» **DATA RECORDS**
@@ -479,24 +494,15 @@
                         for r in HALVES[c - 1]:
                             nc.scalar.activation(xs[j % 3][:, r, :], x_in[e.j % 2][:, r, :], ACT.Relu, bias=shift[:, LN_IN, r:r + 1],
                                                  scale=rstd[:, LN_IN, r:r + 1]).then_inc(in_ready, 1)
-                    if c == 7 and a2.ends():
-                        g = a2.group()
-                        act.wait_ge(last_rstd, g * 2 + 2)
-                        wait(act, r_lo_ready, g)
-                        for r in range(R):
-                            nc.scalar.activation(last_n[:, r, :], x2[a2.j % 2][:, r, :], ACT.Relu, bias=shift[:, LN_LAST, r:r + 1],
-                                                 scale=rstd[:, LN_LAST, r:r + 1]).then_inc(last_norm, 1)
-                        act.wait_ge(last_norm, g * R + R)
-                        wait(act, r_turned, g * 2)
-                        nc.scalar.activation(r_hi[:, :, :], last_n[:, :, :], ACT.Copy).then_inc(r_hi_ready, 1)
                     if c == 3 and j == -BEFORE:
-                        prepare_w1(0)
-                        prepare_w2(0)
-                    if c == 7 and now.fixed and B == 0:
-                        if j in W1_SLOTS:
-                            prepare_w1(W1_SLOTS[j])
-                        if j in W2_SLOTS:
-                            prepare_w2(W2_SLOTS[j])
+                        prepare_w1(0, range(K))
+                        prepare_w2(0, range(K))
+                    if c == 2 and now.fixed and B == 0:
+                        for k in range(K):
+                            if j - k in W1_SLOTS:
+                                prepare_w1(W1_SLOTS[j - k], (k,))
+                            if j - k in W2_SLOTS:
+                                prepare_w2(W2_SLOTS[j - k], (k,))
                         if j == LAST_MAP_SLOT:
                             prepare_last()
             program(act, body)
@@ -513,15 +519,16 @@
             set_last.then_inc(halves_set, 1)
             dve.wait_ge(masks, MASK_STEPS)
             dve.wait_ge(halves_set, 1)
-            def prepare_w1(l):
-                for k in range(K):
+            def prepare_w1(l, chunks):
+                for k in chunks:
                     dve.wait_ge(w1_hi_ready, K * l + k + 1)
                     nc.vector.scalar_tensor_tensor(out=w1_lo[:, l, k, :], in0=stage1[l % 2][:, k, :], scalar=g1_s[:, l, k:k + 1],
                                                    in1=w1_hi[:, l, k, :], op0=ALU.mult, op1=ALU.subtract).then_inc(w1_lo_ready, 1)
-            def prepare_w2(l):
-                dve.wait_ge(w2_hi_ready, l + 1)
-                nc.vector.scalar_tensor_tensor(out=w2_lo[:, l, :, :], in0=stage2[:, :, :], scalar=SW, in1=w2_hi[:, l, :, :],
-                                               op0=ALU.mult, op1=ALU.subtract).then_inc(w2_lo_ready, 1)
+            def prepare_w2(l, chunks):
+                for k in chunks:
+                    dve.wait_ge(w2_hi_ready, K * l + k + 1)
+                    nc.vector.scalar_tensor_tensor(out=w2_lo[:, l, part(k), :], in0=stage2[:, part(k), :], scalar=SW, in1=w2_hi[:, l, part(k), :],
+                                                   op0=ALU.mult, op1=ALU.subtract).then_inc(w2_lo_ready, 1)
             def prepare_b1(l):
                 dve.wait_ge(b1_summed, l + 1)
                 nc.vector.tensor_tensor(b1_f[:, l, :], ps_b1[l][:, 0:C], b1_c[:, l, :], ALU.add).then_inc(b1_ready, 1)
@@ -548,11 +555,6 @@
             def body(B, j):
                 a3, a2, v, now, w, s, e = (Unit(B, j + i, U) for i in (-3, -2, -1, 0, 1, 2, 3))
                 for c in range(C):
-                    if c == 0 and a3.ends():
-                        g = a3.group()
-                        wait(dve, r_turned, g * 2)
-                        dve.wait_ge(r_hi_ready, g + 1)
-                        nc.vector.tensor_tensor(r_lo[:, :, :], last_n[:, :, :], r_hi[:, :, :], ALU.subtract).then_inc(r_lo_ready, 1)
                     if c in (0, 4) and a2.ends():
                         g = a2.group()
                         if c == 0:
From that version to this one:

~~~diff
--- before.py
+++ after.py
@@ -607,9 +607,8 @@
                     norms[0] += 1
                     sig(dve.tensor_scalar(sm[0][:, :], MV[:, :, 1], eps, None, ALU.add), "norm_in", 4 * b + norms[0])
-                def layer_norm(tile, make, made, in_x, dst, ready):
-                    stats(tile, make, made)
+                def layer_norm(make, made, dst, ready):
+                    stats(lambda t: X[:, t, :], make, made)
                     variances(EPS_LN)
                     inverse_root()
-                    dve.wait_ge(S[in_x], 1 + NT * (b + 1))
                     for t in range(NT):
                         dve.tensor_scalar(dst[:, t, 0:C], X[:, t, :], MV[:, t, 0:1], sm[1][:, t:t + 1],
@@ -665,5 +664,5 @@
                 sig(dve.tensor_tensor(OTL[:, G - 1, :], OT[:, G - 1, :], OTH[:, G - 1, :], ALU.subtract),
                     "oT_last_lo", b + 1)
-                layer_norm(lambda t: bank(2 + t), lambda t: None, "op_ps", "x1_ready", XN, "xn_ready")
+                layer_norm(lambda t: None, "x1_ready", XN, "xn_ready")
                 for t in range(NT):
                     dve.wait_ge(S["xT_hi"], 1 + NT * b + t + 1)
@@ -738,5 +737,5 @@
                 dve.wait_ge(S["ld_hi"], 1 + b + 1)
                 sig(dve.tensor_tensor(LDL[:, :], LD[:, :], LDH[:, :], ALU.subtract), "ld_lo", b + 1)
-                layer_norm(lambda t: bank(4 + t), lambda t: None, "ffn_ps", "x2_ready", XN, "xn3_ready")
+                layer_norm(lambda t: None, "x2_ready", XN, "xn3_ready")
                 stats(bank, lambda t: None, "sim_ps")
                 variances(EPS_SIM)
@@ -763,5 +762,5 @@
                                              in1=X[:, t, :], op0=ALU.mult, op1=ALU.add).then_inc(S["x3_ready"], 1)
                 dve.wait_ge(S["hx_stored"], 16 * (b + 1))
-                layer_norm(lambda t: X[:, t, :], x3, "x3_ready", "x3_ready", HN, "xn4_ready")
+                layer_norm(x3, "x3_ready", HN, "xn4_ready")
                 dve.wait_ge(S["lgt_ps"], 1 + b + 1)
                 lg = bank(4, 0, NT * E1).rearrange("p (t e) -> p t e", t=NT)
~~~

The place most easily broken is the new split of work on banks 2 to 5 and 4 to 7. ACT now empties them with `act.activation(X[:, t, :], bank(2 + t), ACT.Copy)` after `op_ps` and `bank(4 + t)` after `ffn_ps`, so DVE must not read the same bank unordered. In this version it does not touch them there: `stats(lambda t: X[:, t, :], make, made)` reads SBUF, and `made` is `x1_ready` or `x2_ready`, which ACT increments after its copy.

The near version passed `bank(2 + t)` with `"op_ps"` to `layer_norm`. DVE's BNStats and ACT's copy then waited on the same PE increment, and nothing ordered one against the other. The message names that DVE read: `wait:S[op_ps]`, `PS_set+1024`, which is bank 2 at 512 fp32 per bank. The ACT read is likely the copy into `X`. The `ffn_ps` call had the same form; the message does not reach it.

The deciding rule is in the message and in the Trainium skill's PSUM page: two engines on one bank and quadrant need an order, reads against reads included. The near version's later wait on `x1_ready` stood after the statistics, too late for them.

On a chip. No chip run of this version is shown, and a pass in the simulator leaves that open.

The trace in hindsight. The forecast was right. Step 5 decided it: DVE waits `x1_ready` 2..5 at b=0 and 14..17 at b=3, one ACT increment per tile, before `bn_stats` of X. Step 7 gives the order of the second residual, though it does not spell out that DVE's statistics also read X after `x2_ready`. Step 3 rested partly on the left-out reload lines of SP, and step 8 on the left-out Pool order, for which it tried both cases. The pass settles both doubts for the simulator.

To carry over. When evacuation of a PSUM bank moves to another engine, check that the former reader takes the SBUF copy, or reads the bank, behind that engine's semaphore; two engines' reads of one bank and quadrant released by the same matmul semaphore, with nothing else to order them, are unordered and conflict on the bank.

» **WHAT TO DO**
Only one thing is wanted in reply: the number of lines in the entries that hold the string "lambda".

» **ANSWER BOX**
8